12. The range of Freya, naturally dependent on height of an
objective, was about 150 km. but this was not considered
sufficient for the early-warning service and efforts were made
in 1942 to produce early-warning apparatus with greater range.
The first of these was the Wassermann which improved the
early-warning range to about 200-250 km, while the Mammut,
used by the Navy for coast watcher purposes, was also used by
the G.A.F. and gave ranges up to about 300 km. Finally
Elefant, which gave ranges up to 350 km., was built and came
into operation in about 1944.
13. By the middle of 1943 an elaborate early-warning service
covering the whole of Germany and composed of sites with both
Freyas, Würzburgs and Giant Würzburgs had been built up, and a
number of Wassermann chimneys were in operation along the
coast of Europe.
14. The great improvement in D/F accuracy resulting from the
split beam technique was utilised by KAMMHUBER to develop his
box system of night fighting, and in fact at this time it was
strictly forbidden for a night fighter to fly any form of
night defence other than the close control of the KAMMHUBER
box system.
15. Other methods of fighter control namely the Egon and
Bonito, were under development, and of these the former also
used the Freya wavelength for range and D/F.
Effect of first use of Window.
16. When Window was first used in July 1943 the whole of the
early-warning system as well as the night fighter control
system broke down completely.
17. The first German reaction to the use of Window was to
attempt to filter it out or obtain some method of
distinguishing between blips due to window and those due to
the aircraft itself. Virtually no work had been done on this
problem before July 1943 because GOERING had been so
frightened by the prospect of Window being used by the enemy
that the theoretical possibilities had been hushed up and
scientists has not being allowed to work on the problem (cf.
A.D.I.(K) 334/1945).
13. Nevertheless, when Window was first used by the Allies, it
was only a matter of some ten days before the first solution
to the Window problem for the Würzburg was forthcoming in the
shape of the Würzlaus, which relied on the Doppler effect.

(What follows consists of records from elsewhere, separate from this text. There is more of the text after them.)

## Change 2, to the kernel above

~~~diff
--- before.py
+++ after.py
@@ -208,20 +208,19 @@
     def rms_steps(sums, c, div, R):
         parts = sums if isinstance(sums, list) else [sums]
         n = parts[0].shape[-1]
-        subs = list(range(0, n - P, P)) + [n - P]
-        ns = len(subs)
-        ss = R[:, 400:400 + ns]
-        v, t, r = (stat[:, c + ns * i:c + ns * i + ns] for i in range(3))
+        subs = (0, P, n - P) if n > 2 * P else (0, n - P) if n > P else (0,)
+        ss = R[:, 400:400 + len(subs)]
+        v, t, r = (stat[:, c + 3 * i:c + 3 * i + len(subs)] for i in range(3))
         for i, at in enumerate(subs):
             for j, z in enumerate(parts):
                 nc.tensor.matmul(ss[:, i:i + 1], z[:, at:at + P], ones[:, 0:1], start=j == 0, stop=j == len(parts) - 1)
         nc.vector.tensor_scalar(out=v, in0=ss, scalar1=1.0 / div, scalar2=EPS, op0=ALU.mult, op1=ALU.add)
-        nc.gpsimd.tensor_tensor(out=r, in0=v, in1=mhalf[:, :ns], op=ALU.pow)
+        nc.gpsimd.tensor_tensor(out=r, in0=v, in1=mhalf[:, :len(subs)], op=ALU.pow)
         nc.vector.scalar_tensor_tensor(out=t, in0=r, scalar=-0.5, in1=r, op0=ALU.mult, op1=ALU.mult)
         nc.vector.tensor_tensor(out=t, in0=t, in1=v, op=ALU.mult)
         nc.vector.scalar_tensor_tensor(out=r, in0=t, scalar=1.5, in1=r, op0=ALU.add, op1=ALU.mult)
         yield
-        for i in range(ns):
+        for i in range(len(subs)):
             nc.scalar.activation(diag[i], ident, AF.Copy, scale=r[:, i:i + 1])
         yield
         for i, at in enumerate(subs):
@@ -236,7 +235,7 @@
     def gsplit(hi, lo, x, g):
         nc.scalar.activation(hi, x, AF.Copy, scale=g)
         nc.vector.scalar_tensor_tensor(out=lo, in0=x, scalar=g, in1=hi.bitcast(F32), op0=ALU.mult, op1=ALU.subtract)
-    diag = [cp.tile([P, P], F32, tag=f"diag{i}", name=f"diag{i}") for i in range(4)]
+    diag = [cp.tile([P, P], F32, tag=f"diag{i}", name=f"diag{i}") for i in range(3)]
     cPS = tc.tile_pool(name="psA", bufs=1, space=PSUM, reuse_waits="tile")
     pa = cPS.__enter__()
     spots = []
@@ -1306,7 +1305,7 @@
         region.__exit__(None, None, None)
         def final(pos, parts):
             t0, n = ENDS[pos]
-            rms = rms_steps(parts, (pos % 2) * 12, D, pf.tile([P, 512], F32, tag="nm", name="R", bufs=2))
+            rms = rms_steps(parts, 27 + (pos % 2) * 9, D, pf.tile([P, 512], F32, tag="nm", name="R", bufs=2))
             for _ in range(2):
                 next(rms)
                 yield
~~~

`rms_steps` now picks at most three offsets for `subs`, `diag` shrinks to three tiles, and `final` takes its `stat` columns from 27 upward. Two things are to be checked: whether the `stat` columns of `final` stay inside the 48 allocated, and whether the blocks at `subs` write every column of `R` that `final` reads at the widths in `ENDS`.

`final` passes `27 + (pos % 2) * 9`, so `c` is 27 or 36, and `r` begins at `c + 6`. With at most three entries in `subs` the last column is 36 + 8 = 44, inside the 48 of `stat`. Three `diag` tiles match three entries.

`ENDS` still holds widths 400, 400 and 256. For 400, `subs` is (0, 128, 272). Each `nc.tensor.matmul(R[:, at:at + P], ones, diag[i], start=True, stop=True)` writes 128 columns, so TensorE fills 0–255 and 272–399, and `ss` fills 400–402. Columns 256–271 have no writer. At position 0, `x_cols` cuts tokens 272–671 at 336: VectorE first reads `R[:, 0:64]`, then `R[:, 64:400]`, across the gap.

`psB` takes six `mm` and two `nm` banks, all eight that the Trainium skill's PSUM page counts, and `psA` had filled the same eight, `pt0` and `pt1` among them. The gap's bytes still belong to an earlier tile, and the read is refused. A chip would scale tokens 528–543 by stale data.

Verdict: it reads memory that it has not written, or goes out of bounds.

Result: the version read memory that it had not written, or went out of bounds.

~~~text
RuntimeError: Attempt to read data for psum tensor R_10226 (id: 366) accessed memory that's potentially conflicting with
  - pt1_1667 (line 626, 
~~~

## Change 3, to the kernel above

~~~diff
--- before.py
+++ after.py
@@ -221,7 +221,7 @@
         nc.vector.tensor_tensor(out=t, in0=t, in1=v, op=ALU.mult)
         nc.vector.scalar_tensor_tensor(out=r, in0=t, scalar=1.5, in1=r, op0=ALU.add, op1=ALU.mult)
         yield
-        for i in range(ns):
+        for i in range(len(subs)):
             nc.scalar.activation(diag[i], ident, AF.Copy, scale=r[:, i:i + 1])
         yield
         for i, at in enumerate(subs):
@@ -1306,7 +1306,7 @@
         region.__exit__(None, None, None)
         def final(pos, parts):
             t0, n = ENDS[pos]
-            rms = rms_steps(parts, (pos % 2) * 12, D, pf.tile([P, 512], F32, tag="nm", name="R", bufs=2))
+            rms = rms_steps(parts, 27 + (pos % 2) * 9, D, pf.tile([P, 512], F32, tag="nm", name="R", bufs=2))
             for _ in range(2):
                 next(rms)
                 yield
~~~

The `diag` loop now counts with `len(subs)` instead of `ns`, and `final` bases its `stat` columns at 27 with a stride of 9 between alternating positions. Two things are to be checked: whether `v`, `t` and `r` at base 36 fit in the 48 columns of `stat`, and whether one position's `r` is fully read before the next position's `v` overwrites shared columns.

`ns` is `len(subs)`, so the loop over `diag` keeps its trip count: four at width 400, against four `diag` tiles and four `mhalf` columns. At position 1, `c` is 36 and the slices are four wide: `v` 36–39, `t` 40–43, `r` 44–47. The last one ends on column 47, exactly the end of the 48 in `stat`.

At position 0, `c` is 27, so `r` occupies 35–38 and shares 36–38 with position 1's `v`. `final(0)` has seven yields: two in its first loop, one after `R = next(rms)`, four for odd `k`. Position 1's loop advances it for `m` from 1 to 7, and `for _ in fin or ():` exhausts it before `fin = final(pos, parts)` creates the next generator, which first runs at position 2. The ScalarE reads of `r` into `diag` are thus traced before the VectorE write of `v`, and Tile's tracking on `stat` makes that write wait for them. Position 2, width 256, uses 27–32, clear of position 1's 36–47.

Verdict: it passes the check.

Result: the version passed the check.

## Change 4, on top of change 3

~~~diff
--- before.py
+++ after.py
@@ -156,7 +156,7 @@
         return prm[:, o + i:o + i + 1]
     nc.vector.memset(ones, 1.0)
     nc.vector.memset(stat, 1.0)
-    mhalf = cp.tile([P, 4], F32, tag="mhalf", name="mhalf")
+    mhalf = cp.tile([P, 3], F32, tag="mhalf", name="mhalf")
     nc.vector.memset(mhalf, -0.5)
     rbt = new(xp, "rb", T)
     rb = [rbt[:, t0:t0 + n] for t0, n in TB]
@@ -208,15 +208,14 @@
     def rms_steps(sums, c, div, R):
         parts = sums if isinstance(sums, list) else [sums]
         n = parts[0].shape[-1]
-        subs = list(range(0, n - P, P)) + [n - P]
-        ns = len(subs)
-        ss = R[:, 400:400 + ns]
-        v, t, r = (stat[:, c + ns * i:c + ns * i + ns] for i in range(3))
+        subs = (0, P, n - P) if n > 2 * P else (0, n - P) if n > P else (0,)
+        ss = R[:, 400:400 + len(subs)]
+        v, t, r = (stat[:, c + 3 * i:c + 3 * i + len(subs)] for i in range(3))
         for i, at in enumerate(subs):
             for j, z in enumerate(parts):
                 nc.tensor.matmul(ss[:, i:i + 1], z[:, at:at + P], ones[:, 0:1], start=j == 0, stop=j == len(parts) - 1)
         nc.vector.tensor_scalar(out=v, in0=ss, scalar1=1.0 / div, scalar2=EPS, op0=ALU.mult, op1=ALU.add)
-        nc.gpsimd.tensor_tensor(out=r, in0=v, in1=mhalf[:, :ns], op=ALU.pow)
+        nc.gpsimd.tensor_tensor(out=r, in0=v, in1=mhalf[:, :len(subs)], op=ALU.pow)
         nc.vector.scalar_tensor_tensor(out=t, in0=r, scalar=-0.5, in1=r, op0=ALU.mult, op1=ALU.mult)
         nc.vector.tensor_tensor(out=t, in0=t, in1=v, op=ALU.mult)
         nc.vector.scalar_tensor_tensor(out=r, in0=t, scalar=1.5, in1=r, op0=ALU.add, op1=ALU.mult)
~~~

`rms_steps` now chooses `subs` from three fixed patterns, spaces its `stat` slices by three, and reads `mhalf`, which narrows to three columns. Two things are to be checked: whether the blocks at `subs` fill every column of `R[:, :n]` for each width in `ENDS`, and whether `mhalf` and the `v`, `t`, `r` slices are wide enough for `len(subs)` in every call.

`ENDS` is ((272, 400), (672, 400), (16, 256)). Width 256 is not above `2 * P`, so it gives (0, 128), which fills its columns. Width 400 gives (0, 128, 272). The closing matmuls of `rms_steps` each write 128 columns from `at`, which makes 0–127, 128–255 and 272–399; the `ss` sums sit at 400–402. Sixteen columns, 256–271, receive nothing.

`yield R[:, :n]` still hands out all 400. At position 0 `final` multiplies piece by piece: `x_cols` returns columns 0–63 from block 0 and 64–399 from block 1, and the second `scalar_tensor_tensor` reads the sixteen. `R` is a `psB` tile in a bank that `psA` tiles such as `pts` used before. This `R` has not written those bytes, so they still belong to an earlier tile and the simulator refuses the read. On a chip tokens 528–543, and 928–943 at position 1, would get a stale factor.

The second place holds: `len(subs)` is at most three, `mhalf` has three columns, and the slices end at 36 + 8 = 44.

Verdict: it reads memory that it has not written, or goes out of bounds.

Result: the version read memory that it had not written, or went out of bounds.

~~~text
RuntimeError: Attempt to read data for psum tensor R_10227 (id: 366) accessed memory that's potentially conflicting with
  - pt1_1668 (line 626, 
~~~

High priority was given to the problem and even money prizes
were offered for solutions.
19. Three main types of equipment were evolved as a result of
the various solutions proposed; one was Taunus, which gave
greater blip resolution, another was the propeller modulation
type such as Nürnberg and the third was based on the Doppler
effect, the latter being termed Laus A—J devices. Of these the
Freyalaus for Freya and Wasserfloh for the Wassermann were not
used operationally till 1944.
Effect of Further Countermeasures.
20. As Allied countermeasures became more intense and
electronic jamming was also used, the signals staff decided
that it should be the genera1 policy to provide all types of
radar with the facility for a change of frequency. The first
efforts to do this were brought about by mechanical trombone
tuning of the aerials so that two or three neighbouring
wavelengths could be used. This was termed the WISMAR
principle.
21. Sometime in 1943 Dr. SCHULTER of the firm Siemens
developed the Breitband (wide band) aerial which enabled a
much greater frequency spread to be used. This principle was
termed Voll Wismar and with increasing experience was to be
applied to all types of ground radar. At the same time Freya
and Würzburg were allotted different "Inseln" or frequency
bands in the hope that some of these bands would not be jammed
locally. This policy was carried to great lengths, but Allied
countermeasures still remained extremely effective.
22. Either owing to the weakness of German centimetre
technique, or to a lack of appreciation of the value of
centimetre wavelengths, the main trend in avoiding British
countermeasures was towards longer wavelengths, and special
Köthen Freyas using wavelengths of 5 and 8 metres were
prepared. When jamming on the more normal wavelengths
became severe these reserve sets were operated for a minimum
period often only a few seconds, in order not to compromise
the wavelength, and an effort was made to obtain a clear
picture of the air situation with their aid.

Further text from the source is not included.